▶ **Work to complete**
Only the lines from the one containing "- Four batches" through the one containing "prediction was wrong.**" should be printed, exactly as they appear below, with both ends included.

Saved entries:
--

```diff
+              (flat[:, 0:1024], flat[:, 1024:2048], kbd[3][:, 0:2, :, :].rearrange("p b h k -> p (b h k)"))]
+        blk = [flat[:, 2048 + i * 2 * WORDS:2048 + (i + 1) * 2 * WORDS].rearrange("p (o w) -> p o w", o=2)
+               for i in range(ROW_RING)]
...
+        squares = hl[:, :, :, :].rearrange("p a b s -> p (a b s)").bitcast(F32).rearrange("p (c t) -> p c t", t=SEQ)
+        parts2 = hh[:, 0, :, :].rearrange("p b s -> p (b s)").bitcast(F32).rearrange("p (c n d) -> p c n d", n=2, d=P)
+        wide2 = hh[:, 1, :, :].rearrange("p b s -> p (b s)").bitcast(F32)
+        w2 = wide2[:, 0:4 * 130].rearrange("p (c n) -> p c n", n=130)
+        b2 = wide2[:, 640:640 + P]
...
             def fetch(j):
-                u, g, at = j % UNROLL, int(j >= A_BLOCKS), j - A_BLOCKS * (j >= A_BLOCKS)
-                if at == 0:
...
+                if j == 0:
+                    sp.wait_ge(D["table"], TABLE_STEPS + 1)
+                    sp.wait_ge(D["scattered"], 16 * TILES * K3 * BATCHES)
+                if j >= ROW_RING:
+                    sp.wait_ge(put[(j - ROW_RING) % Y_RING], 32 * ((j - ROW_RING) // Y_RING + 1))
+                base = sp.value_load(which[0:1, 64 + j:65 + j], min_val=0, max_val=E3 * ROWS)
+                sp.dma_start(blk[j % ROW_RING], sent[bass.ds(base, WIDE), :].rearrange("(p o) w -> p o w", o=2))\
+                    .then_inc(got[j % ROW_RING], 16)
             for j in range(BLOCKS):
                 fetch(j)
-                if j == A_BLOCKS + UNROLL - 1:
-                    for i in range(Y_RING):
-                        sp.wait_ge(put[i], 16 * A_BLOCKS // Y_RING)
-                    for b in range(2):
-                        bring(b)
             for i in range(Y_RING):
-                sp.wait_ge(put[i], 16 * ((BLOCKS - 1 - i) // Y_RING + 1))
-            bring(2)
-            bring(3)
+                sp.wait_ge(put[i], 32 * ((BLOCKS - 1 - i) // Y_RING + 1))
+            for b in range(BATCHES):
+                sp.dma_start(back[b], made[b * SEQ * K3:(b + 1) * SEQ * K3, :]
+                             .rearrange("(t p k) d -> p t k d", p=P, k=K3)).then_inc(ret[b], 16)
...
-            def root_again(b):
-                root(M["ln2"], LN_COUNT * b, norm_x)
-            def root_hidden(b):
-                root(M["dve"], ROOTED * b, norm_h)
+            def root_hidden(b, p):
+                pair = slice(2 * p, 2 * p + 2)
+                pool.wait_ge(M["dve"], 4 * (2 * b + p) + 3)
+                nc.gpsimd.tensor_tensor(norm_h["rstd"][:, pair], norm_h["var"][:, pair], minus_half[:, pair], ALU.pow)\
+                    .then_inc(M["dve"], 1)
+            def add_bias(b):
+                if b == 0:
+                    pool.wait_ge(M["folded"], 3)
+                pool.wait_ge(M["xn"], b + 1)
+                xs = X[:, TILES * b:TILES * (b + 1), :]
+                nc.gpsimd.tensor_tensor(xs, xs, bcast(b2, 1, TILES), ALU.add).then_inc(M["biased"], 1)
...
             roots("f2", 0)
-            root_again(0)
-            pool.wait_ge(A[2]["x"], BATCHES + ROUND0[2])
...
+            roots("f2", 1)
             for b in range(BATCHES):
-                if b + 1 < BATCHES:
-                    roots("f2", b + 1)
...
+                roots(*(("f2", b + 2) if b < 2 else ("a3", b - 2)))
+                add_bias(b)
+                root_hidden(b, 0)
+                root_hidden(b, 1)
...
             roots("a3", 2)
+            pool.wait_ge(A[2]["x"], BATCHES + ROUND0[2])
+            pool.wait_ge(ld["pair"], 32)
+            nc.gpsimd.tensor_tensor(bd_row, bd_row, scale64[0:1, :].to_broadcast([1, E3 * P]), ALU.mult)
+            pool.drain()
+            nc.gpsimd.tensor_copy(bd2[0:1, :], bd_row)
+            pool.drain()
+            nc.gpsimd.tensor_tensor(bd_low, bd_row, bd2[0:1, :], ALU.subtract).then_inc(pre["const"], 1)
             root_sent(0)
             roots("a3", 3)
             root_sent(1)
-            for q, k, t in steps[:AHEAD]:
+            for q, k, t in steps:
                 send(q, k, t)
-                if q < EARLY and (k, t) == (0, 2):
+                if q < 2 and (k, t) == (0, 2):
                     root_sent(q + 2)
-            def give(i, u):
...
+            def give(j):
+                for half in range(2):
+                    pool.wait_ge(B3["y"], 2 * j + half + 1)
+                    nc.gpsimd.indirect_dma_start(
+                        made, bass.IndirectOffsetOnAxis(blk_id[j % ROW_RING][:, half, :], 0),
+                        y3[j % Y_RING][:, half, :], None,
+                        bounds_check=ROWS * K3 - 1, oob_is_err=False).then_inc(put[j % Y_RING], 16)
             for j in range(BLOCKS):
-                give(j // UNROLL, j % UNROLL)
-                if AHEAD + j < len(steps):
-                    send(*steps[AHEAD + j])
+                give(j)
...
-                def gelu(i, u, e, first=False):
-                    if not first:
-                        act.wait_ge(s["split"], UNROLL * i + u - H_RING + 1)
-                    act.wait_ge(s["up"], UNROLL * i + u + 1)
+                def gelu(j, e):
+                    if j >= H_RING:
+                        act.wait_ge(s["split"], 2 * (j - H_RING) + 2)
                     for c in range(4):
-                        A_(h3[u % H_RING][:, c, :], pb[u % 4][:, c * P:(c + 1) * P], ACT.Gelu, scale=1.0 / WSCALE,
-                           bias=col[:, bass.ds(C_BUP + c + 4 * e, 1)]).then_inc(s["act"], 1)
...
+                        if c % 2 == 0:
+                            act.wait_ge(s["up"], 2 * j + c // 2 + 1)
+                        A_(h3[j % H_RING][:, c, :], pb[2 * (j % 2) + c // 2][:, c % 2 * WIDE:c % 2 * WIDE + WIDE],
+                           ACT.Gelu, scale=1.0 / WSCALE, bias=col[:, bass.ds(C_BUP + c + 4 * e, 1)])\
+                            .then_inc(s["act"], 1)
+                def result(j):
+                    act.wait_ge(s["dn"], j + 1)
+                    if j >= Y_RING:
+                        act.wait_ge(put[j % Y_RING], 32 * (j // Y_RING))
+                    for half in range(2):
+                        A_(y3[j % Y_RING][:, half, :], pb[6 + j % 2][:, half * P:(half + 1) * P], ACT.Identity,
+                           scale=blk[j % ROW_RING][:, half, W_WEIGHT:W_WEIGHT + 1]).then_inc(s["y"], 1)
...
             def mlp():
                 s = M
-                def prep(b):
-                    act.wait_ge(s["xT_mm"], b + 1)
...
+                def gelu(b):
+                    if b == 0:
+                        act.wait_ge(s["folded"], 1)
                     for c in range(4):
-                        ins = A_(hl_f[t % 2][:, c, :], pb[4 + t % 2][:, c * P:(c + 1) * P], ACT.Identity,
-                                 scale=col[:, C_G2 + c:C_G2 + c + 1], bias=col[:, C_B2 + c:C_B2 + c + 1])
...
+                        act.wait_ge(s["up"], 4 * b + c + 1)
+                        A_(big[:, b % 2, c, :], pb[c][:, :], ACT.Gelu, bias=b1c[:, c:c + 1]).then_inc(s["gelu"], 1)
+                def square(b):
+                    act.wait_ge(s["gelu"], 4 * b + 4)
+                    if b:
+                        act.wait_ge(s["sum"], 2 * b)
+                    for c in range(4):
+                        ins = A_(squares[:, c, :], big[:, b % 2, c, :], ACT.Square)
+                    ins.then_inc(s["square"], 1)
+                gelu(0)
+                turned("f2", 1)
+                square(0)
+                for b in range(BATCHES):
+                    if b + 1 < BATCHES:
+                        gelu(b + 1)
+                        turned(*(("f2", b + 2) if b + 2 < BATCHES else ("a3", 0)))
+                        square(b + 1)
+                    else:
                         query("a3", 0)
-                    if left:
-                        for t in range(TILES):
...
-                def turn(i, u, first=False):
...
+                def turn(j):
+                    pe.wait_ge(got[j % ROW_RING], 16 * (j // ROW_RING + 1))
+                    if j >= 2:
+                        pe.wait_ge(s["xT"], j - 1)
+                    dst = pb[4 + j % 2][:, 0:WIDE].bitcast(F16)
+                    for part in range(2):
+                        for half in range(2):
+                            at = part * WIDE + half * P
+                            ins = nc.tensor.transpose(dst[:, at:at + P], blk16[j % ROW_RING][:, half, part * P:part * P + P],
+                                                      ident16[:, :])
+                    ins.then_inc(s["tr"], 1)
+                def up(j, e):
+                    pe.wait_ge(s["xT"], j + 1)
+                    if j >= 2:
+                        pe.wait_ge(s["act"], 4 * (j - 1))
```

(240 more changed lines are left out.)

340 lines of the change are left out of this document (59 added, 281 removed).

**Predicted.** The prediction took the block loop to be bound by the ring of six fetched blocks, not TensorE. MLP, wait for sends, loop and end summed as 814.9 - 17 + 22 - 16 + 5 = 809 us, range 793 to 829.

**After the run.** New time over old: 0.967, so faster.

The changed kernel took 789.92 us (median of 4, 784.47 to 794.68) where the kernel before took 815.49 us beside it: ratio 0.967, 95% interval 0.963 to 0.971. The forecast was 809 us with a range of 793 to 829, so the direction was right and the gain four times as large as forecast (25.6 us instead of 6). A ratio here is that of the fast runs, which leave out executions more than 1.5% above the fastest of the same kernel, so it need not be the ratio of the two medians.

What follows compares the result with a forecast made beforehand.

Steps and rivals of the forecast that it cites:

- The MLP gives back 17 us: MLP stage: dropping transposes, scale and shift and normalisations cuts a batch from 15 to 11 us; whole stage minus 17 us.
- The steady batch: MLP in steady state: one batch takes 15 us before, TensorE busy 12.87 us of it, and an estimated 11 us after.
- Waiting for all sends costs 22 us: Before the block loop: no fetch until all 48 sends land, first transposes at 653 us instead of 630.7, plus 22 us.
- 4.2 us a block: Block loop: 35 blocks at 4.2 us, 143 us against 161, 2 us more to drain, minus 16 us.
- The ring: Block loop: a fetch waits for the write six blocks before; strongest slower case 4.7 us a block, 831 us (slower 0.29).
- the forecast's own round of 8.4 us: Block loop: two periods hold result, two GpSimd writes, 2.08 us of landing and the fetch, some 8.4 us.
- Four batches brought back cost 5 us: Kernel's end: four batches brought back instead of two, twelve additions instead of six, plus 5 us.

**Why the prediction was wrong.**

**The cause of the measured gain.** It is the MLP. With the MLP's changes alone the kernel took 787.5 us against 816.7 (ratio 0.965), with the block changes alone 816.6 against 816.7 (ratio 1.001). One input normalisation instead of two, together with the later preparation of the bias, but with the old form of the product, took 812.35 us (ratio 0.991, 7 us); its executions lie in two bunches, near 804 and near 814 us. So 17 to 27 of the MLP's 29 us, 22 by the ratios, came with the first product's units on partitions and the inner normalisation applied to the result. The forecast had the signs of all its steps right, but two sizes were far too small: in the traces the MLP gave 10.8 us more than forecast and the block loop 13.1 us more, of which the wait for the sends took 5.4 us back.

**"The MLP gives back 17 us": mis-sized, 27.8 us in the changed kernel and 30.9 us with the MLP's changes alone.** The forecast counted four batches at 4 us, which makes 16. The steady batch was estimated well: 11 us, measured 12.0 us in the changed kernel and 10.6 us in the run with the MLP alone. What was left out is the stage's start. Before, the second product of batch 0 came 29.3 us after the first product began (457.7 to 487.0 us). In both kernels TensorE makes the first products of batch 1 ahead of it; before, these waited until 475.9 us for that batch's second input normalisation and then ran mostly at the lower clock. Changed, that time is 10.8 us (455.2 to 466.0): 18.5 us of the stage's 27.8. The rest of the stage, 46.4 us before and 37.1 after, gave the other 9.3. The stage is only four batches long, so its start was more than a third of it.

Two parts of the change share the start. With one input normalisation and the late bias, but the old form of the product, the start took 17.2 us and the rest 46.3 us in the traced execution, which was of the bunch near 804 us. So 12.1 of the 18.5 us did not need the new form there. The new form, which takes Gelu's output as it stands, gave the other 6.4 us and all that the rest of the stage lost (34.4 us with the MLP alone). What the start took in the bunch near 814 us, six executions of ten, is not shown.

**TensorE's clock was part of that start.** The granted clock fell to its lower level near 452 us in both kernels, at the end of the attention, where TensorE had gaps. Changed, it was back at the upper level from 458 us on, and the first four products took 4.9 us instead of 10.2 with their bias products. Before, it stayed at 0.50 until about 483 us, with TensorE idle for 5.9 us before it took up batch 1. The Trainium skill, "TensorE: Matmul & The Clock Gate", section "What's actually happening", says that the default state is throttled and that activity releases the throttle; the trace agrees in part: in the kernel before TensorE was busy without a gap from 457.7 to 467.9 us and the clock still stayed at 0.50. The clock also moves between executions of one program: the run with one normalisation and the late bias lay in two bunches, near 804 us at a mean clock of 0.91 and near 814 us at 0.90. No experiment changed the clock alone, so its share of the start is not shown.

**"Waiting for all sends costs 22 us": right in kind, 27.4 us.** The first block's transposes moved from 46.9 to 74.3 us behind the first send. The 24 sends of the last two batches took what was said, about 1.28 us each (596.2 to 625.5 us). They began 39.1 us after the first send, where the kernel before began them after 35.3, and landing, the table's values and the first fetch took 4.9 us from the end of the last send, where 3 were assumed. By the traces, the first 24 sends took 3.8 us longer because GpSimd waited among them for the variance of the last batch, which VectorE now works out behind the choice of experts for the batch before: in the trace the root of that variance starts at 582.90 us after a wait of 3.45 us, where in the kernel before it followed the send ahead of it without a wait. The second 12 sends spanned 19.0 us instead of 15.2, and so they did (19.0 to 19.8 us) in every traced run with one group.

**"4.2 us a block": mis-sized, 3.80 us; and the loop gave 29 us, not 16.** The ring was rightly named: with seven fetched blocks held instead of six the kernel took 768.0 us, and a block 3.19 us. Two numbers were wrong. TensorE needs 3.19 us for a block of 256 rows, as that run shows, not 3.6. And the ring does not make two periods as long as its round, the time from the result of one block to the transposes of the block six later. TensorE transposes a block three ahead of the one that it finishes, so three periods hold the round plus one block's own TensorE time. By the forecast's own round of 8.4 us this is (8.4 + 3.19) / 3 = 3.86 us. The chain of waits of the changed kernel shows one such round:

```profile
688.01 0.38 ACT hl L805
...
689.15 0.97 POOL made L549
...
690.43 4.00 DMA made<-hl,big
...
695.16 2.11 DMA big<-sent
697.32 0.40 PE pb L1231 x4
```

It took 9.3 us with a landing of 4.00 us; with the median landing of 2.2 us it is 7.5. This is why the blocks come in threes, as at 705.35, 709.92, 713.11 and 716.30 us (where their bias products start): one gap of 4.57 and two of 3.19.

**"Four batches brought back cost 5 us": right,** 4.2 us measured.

--

▶ **Response below**
- Four batches brought back cost 5 us: Kernel's end: four batches brought back instead of two, twelve additions instead of six, plus 5 us.

**Why the prediction was wrong.**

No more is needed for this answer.